__DATASET EXCERPTS__:
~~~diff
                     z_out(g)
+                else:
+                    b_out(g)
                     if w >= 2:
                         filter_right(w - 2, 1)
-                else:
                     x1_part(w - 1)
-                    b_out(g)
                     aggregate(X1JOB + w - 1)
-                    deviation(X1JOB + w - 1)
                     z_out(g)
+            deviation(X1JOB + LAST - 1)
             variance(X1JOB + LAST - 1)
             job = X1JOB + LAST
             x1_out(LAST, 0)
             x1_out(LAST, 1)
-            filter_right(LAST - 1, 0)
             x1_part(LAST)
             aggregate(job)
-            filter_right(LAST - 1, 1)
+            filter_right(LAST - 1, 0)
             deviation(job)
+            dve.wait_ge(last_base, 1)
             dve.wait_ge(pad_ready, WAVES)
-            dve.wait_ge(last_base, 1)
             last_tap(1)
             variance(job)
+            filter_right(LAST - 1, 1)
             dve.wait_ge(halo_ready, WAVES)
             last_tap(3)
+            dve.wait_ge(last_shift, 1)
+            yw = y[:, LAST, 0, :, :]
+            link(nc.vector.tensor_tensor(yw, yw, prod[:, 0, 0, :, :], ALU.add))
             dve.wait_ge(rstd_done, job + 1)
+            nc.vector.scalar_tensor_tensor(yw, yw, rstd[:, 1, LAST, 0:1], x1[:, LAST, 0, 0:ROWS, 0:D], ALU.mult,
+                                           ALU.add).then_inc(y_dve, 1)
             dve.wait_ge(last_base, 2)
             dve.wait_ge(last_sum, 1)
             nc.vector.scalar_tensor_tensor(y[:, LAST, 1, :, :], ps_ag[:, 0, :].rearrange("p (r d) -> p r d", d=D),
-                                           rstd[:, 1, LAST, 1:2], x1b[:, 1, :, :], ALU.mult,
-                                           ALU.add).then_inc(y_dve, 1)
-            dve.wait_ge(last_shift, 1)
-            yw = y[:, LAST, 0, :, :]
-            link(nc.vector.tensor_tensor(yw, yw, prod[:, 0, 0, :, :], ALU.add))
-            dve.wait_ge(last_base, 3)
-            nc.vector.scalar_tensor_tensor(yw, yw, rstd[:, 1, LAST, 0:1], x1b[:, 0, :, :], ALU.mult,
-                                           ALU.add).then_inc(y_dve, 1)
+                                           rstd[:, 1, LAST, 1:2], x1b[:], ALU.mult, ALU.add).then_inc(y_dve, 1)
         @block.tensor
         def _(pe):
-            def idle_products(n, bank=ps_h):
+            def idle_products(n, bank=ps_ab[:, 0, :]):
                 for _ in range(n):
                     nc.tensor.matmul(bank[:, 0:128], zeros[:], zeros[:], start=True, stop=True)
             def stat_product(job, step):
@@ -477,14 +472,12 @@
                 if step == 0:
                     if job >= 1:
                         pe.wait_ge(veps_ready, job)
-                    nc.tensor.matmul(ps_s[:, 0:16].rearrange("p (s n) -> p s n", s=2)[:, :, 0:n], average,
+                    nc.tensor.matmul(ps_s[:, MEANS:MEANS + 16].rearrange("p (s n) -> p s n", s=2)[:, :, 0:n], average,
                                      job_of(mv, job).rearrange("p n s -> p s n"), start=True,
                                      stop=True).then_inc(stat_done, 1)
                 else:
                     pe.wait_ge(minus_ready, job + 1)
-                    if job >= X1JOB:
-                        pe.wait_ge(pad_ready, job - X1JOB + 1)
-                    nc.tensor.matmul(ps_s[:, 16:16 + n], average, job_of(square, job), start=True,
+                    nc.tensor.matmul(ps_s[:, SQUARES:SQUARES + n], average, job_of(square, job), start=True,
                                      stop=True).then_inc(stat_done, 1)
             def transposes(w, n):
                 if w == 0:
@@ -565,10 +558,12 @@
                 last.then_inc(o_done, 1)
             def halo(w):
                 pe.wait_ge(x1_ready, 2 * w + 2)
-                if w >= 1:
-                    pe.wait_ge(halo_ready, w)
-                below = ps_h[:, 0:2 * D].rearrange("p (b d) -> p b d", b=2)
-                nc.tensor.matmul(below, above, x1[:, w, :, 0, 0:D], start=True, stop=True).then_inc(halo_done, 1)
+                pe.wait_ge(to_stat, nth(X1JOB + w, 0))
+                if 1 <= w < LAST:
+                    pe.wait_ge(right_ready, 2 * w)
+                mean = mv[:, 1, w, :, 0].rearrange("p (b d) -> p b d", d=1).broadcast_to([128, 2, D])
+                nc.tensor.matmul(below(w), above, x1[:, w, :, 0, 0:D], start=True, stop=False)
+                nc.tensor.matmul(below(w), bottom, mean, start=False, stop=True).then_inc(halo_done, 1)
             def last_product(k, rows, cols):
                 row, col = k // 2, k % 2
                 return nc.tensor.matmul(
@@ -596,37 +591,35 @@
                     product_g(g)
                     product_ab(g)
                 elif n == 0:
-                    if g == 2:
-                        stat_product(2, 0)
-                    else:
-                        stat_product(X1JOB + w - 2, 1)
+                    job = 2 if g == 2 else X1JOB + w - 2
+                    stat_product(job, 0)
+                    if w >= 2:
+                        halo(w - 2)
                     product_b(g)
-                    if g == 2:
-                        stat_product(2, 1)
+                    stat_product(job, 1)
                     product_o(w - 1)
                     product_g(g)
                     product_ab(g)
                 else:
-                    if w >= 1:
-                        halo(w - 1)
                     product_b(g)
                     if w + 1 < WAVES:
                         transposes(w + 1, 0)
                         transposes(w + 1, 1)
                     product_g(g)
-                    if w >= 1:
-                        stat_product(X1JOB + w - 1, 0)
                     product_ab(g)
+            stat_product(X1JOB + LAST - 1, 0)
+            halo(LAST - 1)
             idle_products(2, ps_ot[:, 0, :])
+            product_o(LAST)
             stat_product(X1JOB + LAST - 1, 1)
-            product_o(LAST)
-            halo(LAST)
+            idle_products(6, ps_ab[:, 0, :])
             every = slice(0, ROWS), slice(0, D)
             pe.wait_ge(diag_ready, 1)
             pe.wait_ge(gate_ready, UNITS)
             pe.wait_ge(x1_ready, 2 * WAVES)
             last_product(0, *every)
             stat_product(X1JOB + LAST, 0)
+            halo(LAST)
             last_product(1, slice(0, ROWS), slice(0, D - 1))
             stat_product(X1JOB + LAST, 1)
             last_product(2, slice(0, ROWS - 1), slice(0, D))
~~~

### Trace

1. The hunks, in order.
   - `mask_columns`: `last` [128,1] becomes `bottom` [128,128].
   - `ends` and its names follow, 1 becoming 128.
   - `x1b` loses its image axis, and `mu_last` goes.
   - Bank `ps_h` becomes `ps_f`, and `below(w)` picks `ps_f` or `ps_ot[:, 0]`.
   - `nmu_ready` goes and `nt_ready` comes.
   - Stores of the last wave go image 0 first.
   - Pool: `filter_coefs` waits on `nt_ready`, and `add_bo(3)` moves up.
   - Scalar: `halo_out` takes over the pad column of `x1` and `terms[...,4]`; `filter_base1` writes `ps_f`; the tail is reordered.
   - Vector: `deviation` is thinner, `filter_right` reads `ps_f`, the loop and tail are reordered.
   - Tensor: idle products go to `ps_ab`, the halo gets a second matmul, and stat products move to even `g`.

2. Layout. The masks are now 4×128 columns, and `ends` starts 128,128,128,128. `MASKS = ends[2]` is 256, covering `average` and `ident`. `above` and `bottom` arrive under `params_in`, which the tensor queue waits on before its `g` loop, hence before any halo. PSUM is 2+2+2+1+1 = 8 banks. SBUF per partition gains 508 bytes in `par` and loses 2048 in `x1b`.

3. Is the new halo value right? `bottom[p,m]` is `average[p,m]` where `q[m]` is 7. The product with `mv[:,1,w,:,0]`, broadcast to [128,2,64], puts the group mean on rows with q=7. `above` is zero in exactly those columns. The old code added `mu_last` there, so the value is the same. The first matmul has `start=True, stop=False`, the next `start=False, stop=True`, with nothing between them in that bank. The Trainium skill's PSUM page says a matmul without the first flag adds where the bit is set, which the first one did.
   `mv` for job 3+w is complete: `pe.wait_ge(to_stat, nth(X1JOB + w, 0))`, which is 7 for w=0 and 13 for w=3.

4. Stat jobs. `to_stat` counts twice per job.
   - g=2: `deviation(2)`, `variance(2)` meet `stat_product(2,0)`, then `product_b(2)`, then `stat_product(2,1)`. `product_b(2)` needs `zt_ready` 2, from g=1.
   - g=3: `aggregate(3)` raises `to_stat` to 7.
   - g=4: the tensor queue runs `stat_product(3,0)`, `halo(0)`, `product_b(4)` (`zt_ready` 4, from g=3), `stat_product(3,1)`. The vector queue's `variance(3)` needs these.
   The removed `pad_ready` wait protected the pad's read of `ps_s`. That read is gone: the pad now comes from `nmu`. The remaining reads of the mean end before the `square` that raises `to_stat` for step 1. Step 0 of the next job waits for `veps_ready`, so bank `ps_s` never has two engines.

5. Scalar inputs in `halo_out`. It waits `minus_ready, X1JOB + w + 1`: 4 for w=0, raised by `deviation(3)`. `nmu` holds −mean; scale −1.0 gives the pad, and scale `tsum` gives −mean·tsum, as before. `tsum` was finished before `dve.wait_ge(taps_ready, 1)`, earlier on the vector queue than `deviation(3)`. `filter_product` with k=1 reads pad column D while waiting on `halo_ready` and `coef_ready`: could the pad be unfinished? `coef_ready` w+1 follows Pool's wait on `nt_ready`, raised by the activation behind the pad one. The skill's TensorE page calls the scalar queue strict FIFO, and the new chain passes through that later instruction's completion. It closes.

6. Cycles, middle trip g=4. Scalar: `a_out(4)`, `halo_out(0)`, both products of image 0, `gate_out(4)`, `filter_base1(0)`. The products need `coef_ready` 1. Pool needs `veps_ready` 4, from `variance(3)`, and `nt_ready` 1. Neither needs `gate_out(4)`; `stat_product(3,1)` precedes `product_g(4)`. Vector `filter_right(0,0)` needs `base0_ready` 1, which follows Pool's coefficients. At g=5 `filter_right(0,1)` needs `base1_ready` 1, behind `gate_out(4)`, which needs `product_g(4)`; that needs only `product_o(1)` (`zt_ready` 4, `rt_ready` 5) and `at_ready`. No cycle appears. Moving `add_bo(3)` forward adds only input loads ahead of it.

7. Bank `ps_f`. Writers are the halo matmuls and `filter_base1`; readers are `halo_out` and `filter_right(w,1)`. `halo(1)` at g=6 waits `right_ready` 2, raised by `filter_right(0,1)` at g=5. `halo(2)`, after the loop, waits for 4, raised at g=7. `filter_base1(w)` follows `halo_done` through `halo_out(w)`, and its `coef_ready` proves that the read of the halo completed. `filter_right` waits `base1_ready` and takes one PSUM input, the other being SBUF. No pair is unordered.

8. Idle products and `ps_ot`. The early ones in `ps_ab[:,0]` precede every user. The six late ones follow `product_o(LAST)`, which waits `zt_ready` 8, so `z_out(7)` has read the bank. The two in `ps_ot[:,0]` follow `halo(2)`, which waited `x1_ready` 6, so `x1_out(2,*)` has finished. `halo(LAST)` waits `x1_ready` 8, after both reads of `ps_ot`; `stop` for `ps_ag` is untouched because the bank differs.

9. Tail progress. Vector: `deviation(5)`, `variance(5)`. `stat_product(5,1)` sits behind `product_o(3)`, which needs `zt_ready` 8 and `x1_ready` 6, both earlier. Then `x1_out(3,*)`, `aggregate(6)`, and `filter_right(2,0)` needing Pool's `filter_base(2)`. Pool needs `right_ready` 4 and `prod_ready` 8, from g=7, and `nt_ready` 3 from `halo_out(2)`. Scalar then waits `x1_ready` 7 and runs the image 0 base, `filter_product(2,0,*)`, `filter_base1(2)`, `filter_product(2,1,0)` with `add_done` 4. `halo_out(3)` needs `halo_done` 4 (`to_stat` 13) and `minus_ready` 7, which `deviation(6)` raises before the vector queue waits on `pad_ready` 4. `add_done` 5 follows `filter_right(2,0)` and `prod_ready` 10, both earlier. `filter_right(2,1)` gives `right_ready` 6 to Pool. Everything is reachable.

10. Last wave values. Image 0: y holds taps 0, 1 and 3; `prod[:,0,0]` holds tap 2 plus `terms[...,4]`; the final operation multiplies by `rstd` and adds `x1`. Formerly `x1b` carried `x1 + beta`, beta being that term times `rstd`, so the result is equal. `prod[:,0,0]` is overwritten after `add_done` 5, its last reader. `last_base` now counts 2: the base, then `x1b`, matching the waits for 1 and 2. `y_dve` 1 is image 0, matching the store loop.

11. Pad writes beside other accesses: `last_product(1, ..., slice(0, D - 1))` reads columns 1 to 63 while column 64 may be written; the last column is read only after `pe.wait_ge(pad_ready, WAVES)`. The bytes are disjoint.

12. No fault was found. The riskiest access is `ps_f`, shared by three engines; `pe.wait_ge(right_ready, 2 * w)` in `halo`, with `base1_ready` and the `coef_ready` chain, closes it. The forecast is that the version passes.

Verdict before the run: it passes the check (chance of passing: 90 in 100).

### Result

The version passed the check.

---

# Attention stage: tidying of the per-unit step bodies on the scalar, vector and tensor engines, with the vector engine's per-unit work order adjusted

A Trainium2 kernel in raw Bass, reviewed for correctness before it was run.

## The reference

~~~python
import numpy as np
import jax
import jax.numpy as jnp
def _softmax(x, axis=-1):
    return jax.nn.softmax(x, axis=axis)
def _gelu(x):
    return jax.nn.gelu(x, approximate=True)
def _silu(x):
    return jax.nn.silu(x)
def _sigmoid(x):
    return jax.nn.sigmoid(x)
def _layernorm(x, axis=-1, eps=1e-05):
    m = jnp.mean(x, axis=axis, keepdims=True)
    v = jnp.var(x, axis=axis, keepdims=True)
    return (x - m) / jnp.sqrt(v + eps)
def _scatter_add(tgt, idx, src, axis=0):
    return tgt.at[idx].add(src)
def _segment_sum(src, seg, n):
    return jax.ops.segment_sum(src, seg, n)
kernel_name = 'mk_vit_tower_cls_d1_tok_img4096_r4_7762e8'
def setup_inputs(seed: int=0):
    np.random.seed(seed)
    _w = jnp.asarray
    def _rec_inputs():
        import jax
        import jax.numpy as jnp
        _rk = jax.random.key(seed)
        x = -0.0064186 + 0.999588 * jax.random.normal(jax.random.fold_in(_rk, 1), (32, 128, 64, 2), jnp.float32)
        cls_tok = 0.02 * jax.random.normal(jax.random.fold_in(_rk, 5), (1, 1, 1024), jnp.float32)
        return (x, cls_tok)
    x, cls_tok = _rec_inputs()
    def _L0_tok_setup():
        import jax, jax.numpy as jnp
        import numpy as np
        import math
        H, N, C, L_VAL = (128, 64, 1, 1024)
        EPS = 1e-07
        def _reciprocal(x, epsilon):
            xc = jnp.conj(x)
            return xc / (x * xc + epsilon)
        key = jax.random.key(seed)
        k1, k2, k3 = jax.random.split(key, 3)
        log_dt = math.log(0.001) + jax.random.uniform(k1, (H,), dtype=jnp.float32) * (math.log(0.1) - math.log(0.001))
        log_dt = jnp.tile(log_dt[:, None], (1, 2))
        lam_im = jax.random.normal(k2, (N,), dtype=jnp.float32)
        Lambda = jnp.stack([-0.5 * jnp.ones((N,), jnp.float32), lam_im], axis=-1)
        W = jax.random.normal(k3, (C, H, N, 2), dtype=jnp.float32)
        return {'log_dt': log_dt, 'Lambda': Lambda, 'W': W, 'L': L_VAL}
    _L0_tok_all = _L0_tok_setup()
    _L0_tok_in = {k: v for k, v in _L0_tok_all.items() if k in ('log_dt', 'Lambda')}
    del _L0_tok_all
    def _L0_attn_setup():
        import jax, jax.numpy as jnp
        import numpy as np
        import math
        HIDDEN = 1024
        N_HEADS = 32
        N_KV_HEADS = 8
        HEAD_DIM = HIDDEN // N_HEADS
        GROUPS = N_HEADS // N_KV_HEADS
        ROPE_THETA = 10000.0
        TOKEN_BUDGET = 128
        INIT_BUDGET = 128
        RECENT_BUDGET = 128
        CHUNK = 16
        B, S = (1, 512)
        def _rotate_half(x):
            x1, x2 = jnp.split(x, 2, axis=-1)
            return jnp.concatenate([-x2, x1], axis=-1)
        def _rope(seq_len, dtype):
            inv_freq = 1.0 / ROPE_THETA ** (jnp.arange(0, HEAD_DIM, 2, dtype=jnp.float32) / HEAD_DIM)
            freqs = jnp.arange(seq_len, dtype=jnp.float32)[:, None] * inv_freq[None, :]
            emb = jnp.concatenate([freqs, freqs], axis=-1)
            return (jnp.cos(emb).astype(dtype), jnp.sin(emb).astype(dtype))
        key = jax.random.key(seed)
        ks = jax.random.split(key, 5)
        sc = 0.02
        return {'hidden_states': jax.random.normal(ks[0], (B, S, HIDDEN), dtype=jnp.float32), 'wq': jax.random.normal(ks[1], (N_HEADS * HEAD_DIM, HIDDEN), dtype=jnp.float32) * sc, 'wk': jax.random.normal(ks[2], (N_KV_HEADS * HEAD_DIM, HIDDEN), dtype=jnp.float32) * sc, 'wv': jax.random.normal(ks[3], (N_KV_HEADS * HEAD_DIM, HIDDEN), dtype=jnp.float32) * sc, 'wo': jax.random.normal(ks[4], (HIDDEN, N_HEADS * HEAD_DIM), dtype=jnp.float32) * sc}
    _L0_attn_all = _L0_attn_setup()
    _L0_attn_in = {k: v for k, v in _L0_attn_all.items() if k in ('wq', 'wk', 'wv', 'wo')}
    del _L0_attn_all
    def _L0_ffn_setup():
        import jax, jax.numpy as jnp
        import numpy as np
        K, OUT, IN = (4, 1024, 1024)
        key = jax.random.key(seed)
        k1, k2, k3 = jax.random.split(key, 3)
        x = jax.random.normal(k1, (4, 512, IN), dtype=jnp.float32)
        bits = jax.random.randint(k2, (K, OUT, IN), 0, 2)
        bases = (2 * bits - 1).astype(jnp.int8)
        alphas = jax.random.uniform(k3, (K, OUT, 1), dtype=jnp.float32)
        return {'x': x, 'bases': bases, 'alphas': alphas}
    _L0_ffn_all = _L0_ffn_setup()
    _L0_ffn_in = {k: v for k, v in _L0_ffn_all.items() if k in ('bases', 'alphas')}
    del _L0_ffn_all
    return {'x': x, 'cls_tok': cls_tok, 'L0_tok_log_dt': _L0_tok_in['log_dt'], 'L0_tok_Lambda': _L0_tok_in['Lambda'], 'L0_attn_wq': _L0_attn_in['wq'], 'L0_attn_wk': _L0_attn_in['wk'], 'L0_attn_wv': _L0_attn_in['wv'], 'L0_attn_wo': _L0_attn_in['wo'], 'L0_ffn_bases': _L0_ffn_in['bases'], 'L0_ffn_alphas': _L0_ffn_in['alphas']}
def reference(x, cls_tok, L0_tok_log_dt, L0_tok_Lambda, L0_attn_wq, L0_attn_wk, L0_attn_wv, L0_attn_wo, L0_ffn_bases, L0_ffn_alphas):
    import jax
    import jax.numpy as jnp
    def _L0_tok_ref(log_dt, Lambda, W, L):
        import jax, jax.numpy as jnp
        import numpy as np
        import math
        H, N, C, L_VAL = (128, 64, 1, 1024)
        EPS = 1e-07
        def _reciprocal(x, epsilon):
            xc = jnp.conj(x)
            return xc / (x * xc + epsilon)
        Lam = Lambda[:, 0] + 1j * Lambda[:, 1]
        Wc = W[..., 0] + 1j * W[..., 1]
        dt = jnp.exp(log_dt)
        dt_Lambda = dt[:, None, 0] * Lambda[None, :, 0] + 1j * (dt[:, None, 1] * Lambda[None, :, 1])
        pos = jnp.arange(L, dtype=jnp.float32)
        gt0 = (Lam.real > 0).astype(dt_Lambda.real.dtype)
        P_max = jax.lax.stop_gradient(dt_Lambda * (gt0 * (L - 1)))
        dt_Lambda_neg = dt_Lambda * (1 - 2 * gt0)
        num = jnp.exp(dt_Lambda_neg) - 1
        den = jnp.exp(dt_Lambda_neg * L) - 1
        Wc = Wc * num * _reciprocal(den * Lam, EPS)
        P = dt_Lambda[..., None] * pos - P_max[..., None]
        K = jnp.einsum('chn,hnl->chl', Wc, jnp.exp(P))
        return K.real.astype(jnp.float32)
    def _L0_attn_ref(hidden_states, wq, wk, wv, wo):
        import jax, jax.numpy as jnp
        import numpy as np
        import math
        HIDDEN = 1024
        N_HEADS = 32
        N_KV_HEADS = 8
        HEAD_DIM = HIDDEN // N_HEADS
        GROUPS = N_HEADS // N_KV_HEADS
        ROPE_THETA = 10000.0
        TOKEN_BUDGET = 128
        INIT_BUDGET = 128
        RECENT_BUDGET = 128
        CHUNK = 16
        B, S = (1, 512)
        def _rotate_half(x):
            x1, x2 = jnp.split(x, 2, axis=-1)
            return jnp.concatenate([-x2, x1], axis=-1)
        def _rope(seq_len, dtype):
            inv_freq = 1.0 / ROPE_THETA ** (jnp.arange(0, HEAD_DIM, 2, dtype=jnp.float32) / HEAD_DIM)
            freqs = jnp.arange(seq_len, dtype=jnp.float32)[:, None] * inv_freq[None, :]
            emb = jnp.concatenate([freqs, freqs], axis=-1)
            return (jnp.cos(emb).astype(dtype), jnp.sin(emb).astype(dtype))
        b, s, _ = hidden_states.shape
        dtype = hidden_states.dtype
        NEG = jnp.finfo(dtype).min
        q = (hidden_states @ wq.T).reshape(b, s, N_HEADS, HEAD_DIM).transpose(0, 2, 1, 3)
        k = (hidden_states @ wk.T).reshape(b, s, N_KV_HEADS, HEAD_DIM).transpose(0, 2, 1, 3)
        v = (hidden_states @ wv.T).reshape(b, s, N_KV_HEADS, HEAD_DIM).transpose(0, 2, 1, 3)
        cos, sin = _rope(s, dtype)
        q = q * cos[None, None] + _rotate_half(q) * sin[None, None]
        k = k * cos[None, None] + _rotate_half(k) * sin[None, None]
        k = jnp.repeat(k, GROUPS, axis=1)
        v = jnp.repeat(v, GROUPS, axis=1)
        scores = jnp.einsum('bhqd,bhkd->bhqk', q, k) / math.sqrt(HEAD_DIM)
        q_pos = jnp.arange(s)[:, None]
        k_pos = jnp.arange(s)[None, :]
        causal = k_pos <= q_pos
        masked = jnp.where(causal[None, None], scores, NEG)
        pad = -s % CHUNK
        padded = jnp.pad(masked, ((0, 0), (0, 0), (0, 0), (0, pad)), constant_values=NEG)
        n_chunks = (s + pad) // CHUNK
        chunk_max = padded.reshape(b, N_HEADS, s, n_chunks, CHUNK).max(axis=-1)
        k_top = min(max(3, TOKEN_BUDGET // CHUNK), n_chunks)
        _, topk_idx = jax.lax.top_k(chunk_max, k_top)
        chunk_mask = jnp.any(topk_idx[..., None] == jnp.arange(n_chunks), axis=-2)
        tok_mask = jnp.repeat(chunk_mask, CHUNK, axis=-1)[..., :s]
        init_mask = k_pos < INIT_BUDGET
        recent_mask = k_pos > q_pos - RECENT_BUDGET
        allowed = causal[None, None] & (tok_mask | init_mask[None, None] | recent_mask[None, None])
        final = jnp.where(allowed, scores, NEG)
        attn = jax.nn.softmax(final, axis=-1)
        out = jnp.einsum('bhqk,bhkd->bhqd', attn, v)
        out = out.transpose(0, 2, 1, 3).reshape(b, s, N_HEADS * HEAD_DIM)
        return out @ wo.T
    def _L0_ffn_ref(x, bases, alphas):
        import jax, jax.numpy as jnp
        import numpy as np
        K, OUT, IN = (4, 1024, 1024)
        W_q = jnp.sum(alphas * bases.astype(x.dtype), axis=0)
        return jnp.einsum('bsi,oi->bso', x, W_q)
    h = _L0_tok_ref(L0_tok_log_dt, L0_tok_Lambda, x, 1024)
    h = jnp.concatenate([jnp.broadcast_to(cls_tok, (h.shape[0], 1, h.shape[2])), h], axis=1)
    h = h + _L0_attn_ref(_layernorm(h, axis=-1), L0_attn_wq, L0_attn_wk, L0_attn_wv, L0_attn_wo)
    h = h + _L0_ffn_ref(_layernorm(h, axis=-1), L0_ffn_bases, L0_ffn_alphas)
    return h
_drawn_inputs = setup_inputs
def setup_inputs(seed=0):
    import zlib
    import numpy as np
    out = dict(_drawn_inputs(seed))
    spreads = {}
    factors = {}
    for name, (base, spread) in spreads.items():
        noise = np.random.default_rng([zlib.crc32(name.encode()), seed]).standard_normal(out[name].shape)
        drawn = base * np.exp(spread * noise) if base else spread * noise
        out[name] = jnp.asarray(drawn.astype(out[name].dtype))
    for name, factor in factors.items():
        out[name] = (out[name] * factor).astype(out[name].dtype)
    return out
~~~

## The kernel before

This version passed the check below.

--

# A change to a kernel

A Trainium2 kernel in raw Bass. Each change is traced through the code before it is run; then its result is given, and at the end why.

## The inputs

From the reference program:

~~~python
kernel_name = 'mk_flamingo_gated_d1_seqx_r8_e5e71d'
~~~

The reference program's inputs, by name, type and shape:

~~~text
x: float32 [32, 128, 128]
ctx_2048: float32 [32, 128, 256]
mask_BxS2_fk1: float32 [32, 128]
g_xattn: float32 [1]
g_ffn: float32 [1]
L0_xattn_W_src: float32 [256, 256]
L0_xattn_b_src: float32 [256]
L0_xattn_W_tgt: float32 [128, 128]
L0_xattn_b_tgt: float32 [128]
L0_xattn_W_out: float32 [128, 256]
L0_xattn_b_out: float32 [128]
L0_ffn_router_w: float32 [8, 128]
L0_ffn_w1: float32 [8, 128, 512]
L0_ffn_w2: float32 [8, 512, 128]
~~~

__WHAT YOU NEED TO DO__: Pull each line that includes the word "reordered" out of the material above.

__SOLUTION TO THIS EXERCISE__:
   - Scalar: `halo_out` takes over the pad column of `x1` and `terms[...,4]`; `filter_base1` writes `ps_f`; the tail is reordered.
   - Vector: `deviation` is thinner, `filter_right` reads `ps_f`, the loop and tail are reordered.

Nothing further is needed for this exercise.